Por décadas, o fervor da luta contra o apartheid queimava nas ruas tortuosas desta cidade. As pessoas cantaram e dançaram de alegria, neste empobrecido município negro, quando o apartheid enfim chegou ao final, em 1994.
Mas, oito anos após a África do Sul ter eleito seu primeiro governo negro, um número pequeno mas crescente de negros vem argumentando algo antes inimaginável -que a vida era melhor sob o domínio dos brancos.
Vinte por cento dos negros entrevistados em uma pesquisa divulgada neste mês disseram que aprovavam a maneira pela qual a África do Sul era governada durante o apartheid, ante os 8% registrados em 1995. Os analistas políticos advertem que isso indica um nível preocupante de decepção entre as pessoas que elegeram Nelson Mandela como o primeiro presidente negro do país, com tantas esperanças, em 1994.
A maior parte dos negros claramente não quer a volta dos velhos tempos.
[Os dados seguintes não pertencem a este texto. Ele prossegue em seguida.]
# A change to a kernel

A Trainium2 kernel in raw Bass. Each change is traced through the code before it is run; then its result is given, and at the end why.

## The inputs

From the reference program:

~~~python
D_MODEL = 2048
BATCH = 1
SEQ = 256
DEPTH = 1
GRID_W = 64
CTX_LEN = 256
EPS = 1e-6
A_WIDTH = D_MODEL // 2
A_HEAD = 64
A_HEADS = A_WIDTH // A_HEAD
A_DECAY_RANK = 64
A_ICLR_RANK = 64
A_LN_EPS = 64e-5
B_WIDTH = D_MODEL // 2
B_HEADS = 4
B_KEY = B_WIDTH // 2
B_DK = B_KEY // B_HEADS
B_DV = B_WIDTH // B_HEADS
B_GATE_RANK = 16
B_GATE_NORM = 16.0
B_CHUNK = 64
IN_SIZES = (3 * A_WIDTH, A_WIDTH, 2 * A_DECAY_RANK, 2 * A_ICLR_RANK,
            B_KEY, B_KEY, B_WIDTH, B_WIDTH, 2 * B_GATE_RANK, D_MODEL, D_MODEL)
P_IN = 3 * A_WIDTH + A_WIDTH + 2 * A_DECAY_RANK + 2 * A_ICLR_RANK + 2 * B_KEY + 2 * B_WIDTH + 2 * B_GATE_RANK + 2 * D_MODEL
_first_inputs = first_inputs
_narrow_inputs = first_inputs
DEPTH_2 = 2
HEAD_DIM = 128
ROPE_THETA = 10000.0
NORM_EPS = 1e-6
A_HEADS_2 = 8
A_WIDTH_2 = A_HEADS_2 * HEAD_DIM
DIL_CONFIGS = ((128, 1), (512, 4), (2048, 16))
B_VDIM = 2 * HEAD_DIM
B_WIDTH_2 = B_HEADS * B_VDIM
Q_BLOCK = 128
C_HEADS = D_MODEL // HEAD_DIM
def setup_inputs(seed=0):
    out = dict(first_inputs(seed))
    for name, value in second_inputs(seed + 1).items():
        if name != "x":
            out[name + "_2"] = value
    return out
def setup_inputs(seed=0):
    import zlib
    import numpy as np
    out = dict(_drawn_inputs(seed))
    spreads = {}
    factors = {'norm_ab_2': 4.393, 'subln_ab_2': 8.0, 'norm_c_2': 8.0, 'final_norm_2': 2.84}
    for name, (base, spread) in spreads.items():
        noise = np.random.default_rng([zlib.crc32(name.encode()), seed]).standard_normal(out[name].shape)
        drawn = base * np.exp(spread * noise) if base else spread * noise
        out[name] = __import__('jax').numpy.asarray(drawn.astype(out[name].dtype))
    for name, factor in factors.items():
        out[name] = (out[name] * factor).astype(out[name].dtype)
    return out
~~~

Na pesquisa, conhecida como Afrobarômetro e conduzida pelo Instituto pela Democracia na África do Sul, pelo Centro de Democracia e Desenvolvimento de Gana e pela Universidade Estadual de Michigan, cerca de 60% dos entrevistados se dizem a favor do sistema político atual, que deu aos negros o direito de voto e expandiu seu acesso a habitação, água e eletricidade.
Hoje, os benefícios da era posterior ao apartheid parecem claros: há rostos negros no Parlamento e nas empresas, escolas e bairros integrados e uma elite negra cujas fileiras vêm crescendo rapidamente. Mas a decepção está claramente em ascensão entre os negros pobres, as classes trabalhadoras e as pessoas com educação deficiente. Funcionários de governos ocidentais elogiaram a administração negra sul-africano por sua política fiscal conservadora, mas o país perdeu milhares de empregos nos últimos anos, com a progressiva liberalização de uma economia antes protegida.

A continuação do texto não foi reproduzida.